The term “area” is equally indefinite. It could mean the entire city. In Davis v. City of Lubbock, 160 Tex. 38, 326 S.W.2d 699, 713-715 (1959), this court discussed the legislative standards set for the terms “slum area” and “blighted area”. The emphasis of the legislation was, of course, upon the condition; but the terms were attacked as too vague. This court held they were not too vague because the area could be identified by conditions which were clearly stated in Section 4 of Article 12691-3. Vern.Tex.Civ.Stats. Davis v. City of Lubbock carefully points out the several legislative standards included in the statute. ■
The term “area” is discussed in Hardin v. Kentucky Utilities Co., 390 U.S. 1, 88 S.Ct. 651, 19 L.Ed. 787 (1968). The Supreme Court did not discuss the validity of the statute which used the term, since the statute had stated a standard in the context of the purpose of the legislation and the question was apparently not raised. The term “area” was used in the 1959 Tennessee Valley Authority Act. 16 U.S.C. § 831n-4(a). In limiting the territory which TVA could serve, the Act stated a standard for the term “area”. Section 831n-4 in part provides:
“* * * the Corporation [Tennessee Valley Authority] shall make no contracts for the sale or delivery of power which would have the effect of making the Corporation or its distributors, directly or indirectly, a source of power supply outside the area for which the Corporation or its distributors were the primary source of power supply on July 1, 1957, and such additional area extending not more than five miles around the periphery of such area as may be necessary to care for the growth of the Corporation and its distributors within said area: (Emphasis added)
(( * * *
“Nothing in this subsection shall prevent the Corporation or its distributors from supplying electric power to any customer within any area in which the Corporation or its distributors had generally established electric service on July 1, 1957, and to which electric service was not being supplied from any other source on the effective date of this Act. (Emphasis added)
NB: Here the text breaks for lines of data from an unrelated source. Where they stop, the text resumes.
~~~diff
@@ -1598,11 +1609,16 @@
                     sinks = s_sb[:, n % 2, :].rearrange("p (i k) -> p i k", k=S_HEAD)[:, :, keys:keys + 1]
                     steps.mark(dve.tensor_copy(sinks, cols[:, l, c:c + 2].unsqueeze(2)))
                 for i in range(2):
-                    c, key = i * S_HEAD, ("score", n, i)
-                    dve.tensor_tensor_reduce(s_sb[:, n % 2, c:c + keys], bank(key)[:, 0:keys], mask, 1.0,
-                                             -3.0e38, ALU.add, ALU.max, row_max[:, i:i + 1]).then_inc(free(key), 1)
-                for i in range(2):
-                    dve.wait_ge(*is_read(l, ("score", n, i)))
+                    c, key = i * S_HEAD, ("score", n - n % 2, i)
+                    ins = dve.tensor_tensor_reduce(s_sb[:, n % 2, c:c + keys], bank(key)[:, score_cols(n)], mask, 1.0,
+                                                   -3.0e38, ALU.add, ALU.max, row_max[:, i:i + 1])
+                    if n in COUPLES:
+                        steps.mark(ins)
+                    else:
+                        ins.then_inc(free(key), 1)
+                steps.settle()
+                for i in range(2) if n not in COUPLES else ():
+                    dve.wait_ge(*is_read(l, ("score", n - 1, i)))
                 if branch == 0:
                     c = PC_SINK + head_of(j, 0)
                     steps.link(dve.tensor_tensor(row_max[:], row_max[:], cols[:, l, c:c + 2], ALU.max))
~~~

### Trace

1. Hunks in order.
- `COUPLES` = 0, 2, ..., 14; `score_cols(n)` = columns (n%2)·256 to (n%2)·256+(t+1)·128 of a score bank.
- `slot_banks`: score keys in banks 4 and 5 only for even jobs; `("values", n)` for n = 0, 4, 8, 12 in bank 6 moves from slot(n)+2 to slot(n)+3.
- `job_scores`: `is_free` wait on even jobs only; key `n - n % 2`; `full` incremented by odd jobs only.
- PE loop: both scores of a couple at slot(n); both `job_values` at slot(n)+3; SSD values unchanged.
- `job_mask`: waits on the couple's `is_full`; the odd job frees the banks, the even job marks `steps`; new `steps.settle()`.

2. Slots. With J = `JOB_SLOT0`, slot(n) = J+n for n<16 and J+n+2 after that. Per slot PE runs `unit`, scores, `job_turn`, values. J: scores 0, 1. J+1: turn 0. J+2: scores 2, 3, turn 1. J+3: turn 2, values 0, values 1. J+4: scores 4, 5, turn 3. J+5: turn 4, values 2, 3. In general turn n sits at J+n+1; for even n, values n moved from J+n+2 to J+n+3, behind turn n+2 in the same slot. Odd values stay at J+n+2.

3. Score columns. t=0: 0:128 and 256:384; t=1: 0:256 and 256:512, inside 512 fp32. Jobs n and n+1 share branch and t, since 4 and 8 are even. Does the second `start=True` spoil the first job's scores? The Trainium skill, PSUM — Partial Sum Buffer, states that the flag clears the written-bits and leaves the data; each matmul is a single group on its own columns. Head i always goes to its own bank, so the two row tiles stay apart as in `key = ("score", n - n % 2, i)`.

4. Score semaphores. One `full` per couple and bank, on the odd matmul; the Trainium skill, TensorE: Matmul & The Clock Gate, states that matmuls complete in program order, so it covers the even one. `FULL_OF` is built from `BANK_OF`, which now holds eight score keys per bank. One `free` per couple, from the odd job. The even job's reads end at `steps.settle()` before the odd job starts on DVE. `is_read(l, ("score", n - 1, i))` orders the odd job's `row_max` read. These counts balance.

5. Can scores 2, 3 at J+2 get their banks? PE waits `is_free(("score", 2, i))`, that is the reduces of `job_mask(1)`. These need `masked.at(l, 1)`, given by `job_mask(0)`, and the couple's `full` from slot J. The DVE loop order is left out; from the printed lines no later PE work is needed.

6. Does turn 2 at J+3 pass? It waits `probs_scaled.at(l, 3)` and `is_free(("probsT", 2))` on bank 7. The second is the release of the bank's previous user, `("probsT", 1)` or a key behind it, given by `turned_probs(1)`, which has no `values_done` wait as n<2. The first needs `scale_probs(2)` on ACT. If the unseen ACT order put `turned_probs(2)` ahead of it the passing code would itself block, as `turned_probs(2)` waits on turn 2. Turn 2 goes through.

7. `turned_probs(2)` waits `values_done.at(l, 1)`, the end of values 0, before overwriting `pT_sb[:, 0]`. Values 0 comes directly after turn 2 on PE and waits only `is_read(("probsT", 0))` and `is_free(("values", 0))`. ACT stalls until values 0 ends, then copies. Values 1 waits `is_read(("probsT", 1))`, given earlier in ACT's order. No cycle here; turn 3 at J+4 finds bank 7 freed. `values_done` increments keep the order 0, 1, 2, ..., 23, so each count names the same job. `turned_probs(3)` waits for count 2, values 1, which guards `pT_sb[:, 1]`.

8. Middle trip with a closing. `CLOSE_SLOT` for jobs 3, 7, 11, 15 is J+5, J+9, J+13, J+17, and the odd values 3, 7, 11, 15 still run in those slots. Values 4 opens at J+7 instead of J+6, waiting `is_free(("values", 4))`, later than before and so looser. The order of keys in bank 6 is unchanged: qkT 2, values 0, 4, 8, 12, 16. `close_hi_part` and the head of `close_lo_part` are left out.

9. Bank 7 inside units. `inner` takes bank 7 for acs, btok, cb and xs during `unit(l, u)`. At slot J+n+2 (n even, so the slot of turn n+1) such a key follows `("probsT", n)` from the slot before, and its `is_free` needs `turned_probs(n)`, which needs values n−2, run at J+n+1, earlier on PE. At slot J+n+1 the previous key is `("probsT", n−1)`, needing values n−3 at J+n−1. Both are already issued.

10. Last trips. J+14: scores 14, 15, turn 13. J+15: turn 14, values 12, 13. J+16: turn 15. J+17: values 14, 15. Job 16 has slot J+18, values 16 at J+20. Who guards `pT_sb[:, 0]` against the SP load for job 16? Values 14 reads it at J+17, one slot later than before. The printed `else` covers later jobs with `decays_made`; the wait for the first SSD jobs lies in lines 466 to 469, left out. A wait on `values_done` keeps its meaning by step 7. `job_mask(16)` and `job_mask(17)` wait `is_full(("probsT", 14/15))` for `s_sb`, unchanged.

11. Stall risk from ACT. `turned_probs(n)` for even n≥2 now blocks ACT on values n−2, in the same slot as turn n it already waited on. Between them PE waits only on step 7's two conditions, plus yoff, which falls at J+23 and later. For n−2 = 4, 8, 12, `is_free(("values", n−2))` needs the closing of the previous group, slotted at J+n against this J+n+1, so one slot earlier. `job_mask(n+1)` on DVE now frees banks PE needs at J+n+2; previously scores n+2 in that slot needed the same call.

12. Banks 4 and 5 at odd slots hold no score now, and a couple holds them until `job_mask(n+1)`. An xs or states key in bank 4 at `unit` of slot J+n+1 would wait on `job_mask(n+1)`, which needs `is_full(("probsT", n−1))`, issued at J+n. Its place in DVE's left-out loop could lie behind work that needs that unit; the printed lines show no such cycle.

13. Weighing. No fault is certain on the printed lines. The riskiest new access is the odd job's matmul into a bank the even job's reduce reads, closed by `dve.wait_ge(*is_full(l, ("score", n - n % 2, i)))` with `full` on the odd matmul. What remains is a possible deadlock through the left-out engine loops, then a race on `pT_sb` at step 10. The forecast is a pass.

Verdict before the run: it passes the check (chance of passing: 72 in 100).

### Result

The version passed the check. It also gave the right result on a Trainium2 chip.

The rights of one who has been granted a franchise and the limitations upon the power to impair those contractual rights are further discussed in City of Baird v. West Texas Utilities Co., 174 S.W.2d 649 (Tex.Civ.App.1943, writ ref.); Alabama Power Co. v. City of Guntersville, 236 Ala. 503, 183 So. 396, 119 A.L.R. 429 (1938); Tacoma v. Boutelle, 61 Wash. 434, 112 P. 661, 665 (1911); 1 Pond, Public Utilities, Sec. 119, p. 292 (1932).
City of Garland’s motion correctly states that we were in error in our statement that the Company relied upon Mayor of City of Houston v. Houston City St. Ry. Co., 83 Tex. 548, 19 S.W. 127 (1892), and Article 1, Section 19 of the Texas Constitution. The City cited us to the case and the case discussed Article 1, Section 19, Texas Constitution.
The motion for rehearing is overruled.
CALVERT, C. J., dissenting joined by STEAKLEY, J.